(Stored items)
++++++

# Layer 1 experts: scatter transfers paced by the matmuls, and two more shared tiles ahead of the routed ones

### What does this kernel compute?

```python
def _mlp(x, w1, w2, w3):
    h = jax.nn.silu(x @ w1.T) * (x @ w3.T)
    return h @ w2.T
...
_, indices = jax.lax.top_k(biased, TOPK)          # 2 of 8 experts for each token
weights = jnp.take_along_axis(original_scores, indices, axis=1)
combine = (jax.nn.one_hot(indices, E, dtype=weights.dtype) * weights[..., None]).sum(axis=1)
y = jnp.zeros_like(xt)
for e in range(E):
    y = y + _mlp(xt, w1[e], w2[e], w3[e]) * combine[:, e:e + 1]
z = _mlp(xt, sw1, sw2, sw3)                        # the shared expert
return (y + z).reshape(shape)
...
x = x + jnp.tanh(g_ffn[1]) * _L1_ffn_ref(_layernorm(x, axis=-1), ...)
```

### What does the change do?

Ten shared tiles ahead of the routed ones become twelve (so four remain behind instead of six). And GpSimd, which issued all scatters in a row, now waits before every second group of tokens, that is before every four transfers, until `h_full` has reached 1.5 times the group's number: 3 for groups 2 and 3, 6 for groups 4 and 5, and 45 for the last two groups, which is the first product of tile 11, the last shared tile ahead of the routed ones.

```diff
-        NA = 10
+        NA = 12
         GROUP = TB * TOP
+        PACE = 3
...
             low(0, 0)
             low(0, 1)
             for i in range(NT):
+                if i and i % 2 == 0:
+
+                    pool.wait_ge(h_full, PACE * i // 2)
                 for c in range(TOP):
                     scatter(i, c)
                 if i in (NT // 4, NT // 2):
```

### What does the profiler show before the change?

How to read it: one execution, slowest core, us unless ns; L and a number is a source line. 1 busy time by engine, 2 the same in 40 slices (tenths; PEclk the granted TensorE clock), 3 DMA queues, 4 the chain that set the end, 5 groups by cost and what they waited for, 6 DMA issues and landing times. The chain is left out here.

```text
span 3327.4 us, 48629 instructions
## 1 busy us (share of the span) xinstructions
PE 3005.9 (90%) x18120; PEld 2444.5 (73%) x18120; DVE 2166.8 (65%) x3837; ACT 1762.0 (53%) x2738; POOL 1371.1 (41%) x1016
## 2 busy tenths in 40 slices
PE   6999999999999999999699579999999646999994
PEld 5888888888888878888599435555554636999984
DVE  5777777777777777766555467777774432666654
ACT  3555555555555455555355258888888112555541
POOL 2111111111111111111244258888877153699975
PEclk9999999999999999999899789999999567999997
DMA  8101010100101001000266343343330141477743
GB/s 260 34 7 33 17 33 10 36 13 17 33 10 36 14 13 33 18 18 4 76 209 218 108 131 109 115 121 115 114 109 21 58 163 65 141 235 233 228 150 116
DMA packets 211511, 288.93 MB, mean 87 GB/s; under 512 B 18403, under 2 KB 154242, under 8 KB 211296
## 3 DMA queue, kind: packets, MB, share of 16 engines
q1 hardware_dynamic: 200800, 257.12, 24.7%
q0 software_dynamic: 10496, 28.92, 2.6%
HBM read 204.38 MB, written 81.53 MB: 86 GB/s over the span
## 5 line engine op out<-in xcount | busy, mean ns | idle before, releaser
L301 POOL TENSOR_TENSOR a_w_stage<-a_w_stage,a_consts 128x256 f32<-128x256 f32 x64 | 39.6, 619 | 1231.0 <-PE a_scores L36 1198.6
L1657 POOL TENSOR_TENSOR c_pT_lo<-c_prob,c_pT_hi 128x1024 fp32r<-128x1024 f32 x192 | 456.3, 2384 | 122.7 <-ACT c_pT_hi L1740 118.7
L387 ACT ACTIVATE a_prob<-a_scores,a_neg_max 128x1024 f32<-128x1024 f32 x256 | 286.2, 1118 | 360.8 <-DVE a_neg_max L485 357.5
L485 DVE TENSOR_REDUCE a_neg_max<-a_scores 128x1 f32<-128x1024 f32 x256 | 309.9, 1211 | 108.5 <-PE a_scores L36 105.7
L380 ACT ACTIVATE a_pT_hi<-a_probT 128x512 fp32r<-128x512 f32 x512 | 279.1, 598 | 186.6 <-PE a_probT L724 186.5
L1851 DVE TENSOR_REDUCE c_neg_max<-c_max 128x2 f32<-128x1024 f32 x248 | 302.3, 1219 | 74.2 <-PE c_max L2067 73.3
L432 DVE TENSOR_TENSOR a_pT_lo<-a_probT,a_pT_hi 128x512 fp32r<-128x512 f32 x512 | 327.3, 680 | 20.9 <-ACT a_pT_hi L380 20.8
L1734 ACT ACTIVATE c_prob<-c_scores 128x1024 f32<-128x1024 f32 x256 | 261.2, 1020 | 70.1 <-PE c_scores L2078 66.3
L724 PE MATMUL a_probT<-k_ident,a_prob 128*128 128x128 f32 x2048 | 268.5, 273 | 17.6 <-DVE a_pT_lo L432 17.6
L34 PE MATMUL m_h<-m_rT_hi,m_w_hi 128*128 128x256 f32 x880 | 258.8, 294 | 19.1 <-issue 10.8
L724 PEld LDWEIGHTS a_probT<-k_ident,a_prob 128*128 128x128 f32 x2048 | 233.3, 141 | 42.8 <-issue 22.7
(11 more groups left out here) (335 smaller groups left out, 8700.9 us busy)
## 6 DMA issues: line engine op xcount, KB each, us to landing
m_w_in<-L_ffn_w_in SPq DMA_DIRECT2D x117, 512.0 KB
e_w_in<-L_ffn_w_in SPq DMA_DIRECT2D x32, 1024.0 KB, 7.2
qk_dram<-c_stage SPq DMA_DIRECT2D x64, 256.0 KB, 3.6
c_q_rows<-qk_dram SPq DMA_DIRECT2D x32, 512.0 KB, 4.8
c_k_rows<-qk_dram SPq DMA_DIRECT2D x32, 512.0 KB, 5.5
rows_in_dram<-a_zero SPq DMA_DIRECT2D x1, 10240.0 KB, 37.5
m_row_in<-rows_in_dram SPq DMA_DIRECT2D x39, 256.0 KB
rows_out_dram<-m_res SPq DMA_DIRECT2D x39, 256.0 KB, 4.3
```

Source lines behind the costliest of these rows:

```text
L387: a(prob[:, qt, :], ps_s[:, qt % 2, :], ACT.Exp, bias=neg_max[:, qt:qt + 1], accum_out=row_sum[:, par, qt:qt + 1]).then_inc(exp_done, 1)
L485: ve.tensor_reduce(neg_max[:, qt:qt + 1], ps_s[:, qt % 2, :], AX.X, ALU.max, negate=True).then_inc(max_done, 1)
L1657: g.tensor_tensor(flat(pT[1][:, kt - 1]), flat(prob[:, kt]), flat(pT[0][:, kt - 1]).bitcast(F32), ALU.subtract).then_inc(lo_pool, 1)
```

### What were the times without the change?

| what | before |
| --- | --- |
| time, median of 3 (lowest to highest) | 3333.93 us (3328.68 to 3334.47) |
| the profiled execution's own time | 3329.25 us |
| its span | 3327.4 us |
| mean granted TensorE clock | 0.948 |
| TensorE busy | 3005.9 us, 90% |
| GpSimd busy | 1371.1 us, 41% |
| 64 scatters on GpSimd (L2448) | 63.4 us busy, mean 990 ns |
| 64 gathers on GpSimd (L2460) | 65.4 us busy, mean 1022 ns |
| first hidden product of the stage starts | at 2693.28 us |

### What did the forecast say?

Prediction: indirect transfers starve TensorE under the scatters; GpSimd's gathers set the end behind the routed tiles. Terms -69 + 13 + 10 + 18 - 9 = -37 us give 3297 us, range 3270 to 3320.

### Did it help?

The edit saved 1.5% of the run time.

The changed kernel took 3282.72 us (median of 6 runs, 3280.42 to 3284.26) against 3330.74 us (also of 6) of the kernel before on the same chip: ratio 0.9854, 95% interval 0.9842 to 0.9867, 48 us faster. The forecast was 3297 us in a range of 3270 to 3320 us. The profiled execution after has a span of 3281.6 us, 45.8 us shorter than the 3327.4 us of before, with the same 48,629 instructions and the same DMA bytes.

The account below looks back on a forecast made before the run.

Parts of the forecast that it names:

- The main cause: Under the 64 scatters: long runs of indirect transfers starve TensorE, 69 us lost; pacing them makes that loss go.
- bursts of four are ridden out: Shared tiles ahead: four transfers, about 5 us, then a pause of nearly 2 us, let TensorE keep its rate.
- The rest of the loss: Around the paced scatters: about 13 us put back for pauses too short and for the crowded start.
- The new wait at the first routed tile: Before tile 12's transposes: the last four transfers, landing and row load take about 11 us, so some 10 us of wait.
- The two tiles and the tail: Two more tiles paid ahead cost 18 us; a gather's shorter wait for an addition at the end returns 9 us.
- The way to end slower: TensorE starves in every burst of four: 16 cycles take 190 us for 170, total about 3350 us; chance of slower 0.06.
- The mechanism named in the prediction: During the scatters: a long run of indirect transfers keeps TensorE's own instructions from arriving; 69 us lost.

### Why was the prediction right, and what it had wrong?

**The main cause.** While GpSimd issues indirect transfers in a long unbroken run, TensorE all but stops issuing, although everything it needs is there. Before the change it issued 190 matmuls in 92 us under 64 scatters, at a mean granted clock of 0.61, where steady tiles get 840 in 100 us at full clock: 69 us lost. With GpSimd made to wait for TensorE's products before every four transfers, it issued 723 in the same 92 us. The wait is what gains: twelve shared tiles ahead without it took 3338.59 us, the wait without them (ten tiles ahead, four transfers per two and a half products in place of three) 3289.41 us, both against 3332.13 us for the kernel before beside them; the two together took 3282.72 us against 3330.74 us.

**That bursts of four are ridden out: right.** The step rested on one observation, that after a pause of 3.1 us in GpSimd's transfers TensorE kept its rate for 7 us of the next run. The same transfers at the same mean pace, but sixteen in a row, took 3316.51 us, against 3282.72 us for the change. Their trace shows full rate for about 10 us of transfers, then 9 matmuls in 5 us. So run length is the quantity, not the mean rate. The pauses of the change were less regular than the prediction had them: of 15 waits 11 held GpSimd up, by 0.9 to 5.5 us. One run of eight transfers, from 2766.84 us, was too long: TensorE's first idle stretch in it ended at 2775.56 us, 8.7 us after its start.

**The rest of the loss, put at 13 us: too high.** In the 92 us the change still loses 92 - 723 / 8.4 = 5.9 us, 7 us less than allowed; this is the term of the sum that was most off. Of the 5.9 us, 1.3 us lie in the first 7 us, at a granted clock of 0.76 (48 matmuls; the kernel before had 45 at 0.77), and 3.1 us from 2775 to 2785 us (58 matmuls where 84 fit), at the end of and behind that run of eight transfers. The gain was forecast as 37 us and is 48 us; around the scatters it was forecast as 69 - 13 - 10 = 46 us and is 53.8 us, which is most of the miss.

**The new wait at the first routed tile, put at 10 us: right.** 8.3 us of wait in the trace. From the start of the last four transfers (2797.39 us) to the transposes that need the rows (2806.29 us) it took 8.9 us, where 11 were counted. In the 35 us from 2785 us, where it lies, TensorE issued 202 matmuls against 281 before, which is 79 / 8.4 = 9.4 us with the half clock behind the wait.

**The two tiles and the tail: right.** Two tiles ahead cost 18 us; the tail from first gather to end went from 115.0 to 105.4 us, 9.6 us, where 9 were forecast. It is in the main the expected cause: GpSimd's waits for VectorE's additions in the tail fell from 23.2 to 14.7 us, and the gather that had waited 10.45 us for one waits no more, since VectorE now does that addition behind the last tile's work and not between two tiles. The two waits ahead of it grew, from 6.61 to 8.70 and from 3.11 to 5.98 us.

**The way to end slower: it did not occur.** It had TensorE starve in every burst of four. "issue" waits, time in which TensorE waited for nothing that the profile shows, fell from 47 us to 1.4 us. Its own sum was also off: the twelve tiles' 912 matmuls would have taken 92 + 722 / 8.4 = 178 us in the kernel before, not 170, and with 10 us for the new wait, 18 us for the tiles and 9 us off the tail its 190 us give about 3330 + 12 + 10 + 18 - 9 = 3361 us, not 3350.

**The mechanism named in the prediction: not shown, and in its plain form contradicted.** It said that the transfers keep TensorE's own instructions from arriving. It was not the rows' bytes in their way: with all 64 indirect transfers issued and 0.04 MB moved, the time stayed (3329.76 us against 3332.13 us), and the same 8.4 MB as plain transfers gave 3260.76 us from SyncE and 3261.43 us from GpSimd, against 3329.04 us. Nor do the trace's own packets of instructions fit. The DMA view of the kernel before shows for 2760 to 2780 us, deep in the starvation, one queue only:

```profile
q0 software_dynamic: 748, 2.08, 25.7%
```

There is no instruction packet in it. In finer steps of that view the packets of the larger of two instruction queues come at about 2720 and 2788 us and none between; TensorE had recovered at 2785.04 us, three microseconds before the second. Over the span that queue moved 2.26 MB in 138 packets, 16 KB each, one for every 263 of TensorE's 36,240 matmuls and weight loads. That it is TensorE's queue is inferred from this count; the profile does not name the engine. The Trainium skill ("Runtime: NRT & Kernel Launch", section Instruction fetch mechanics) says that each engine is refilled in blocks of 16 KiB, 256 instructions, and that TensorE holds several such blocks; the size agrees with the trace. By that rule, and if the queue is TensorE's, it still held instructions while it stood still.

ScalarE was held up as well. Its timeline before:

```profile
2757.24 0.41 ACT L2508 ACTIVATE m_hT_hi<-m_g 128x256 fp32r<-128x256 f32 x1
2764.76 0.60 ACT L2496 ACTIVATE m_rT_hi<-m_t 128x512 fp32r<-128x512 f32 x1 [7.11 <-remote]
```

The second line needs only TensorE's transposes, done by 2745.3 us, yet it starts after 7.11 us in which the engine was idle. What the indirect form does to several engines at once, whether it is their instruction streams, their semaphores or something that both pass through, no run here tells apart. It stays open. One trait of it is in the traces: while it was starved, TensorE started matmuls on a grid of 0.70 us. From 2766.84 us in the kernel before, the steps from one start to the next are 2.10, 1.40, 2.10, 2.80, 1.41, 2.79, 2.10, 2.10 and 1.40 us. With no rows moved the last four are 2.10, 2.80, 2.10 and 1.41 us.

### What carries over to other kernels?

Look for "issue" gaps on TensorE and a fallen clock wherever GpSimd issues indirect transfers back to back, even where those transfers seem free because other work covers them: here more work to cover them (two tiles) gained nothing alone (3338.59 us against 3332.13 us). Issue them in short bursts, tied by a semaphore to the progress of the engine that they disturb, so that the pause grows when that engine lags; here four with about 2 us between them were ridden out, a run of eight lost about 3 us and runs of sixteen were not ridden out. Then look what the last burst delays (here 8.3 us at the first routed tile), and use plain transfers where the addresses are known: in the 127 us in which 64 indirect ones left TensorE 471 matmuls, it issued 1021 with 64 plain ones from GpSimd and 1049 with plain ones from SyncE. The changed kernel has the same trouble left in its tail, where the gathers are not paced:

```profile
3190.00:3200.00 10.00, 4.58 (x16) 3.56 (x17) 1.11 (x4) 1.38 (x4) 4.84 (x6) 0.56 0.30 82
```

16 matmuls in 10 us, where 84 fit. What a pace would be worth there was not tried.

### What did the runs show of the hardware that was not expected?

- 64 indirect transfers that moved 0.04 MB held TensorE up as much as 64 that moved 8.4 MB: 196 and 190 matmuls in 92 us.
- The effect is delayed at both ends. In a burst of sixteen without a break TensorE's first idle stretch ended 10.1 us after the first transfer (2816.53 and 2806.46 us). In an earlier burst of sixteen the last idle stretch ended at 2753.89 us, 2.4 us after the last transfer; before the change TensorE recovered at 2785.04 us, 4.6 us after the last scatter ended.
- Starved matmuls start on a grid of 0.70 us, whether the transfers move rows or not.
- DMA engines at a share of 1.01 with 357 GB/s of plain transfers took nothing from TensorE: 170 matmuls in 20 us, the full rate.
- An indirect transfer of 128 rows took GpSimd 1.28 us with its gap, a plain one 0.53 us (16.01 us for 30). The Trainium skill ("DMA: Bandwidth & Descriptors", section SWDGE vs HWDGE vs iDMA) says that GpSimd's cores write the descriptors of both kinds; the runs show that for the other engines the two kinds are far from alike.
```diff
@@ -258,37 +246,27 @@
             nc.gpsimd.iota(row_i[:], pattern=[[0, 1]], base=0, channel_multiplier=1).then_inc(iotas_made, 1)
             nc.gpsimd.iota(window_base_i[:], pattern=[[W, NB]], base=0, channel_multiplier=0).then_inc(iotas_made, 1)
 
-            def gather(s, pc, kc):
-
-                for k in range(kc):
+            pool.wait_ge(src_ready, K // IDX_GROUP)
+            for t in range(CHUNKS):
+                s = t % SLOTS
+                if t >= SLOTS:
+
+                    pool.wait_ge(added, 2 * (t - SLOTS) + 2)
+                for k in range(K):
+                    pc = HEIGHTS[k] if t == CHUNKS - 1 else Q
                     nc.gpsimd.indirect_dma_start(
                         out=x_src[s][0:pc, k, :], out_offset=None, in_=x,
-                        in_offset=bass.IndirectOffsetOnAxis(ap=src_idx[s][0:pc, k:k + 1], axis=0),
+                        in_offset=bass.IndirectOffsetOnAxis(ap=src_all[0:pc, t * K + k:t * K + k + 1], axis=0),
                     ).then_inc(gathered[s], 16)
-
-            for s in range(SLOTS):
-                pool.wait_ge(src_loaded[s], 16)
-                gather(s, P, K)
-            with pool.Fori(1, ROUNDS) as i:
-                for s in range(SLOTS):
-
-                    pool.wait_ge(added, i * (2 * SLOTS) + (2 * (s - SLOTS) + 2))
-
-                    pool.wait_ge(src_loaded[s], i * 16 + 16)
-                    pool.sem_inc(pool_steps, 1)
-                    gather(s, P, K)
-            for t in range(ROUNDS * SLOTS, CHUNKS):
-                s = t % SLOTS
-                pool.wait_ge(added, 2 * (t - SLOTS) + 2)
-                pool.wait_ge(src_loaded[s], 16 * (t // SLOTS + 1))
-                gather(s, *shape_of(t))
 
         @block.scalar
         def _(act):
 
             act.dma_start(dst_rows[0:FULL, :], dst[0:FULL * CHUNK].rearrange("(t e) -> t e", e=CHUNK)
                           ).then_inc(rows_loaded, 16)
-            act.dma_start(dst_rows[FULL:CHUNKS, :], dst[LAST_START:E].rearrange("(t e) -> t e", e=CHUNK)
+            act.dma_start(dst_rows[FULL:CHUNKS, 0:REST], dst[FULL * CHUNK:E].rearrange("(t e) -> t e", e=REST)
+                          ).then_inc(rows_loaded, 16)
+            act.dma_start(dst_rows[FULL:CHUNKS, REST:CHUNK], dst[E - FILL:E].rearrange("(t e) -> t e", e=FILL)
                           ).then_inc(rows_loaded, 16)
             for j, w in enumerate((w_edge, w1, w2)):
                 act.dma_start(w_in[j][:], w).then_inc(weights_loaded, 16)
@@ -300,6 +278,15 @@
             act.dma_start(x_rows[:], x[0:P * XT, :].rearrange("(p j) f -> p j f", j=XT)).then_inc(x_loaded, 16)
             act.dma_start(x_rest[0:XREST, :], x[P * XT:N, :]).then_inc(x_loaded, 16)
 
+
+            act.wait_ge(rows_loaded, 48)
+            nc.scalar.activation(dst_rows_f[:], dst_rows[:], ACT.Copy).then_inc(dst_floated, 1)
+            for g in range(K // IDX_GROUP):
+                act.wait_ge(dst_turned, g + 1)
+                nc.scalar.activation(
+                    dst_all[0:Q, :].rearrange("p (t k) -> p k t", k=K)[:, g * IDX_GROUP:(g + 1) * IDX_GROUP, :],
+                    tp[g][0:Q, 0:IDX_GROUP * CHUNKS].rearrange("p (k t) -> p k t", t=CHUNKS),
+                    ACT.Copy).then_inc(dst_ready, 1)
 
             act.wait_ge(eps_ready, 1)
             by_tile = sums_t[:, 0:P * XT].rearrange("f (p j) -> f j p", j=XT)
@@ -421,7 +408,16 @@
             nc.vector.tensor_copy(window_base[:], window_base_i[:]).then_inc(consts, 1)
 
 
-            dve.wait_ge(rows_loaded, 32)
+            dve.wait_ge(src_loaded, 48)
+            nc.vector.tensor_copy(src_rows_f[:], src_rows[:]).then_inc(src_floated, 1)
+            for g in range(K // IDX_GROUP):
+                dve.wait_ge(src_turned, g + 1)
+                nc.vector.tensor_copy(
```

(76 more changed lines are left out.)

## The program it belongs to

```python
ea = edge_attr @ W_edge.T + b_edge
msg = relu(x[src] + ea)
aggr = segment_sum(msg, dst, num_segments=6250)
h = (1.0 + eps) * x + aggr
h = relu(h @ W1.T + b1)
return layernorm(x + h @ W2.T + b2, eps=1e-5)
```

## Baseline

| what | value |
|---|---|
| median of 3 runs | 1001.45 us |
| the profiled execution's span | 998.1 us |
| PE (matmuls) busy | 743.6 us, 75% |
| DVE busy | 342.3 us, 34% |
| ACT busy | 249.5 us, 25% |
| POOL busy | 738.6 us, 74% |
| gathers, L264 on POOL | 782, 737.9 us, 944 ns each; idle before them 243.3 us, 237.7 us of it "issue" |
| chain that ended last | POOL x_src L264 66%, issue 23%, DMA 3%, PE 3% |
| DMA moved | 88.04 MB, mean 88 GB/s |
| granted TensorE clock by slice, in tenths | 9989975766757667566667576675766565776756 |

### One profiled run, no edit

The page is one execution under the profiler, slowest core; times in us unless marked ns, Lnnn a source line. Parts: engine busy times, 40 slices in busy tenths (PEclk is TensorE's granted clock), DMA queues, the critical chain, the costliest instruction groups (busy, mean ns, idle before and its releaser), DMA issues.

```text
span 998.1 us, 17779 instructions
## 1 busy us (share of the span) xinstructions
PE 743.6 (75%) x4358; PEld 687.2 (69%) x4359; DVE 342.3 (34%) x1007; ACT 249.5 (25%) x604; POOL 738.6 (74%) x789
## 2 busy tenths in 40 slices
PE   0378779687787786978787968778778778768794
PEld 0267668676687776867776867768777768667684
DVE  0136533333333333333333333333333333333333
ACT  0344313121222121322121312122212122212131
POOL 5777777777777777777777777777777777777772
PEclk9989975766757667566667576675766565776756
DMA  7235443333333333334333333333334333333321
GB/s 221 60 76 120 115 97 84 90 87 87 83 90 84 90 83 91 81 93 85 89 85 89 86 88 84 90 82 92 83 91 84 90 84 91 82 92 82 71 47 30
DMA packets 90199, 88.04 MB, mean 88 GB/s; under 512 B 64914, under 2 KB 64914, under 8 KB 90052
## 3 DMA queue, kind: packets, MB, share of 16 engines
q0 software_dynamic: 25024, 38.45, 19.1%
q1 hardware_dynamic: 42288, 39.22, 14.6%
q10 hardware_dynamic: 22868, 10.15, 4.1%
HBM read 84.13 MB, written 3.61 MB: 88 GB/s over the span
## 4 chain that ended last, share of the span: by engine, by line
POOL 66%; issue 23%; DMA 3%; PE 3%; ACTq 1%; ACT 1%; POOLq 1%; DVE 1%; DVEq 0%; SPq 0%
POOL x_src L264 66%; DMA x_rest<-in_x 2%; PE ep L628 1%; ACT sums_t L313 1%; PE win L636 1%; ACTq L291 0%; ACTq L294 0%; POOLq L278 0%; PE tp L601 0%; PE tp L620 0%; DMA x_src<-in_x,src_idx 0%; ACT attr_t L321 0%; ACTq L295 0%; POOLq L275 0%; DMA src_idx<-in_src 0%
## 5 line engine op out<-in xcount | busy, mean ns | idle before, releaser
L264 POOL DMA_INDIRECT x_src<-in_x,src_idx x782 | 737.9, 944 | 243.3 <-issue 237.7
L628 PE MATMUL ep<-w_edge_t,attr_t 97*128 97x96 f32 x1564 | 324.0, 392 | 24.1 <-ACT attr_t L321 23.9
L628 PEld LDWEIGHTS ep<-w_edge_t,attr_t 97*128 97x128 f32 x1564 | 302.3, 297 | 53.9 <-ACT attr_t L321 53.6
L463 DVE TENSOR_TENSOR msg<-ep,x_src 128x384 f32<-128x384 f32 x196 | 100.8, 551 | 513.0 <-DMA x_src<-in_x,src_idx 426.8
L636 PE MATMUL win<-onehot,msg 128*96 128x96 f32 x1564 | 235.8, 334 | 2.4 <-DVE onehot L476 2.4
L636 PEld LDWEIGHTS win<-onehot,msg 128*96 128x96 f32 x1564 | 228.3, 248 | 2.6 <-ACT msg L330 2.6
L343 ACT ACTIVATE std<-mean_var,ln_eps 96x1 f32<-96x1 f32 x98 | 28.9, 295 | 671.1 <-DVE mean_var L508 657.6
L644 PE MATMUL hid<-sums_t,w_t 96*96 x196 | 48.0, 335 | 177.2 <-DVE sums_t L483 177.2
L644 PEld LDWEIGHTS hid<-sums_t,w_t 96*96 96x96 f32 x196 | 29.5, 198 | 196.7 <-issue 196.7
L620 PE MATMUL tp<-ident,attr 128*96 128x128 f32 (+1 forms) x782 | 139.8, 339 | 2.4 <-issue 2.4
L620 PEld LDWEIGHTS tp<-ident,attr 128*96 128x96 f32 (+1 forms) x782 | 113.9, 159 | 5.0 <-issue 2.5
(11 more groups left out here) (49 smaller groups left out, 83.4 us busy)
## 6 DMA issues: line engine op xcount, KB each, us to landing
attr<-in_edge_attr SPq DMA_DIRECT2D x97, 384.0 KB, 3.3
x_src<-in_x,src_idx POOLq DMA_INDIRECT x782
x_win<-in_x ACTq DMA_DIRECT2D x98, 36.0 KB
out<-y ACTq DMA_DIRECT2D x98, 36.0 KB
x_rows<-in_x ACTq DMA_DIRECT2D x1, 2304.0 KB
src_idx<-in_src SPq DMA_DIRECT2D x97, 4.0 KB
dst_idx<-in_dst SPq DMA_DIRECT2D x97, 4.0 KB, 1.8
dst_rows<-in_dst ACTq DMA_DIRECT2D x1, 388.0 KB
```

++++++

• _Required action_
If a line in the data holds the string "held", copy that line.

• _Answer box_
**That bursts of four are ridden out: right.** The step rested on one observation, that after a pause of 3.1 us in GpSimd's transfers TensorE kept its rate for 7 us of the next run. The same transfers at the same mean pace, but sixteen in a row, took 3316.51 us, against 3282.72 us for the change. Their trace shows full rate for about 10 us of transfers, then 9 matmuls in 5 us. So run length is the quantity, not the mean rate. The pauses of the change were less regular than the prediction had them: of 15 waits 11 held GpSimd up, by 0.9 to 5.5 us. One run of eight transfers, from 2766.84 us, was too long: TensorE's first idle stretch in it ended at 2775.56 us, 8.7 us after its start.
There is no instruction packet in it. In finer steps of that view the packets of the larger of two instruction queues come at about 2720 and 2788 us and none between; TensorE had recovered at 2785.04 us, three microseconds before the second. Over the span that queue moved 2.26 MB in 138 packets, 16 KB each, one for every 263 of TensorE's 36,240 matmuls and weight loads. That it is TensorE's queue is inferred from this count; the profile does not name the engine. The Trainium skill ("Runtime: NRT & Kernel Launch", section Instruction fetch mechanics) says that each engine is refilled in blocks of 16 KiB, 256 instructions, and that TensorE holds several such blocks; the size agrees with the trace. By that rule, and if the queue is TensorE's, it still held instructions while it stood still.
ScalarE was held up as well. Its timeline before:
- 64 indirect transfers that moved 0.04 MB held TensorE up as much as 64 that moved 8.4 MB: 196 and 190 matmuls in 92 us.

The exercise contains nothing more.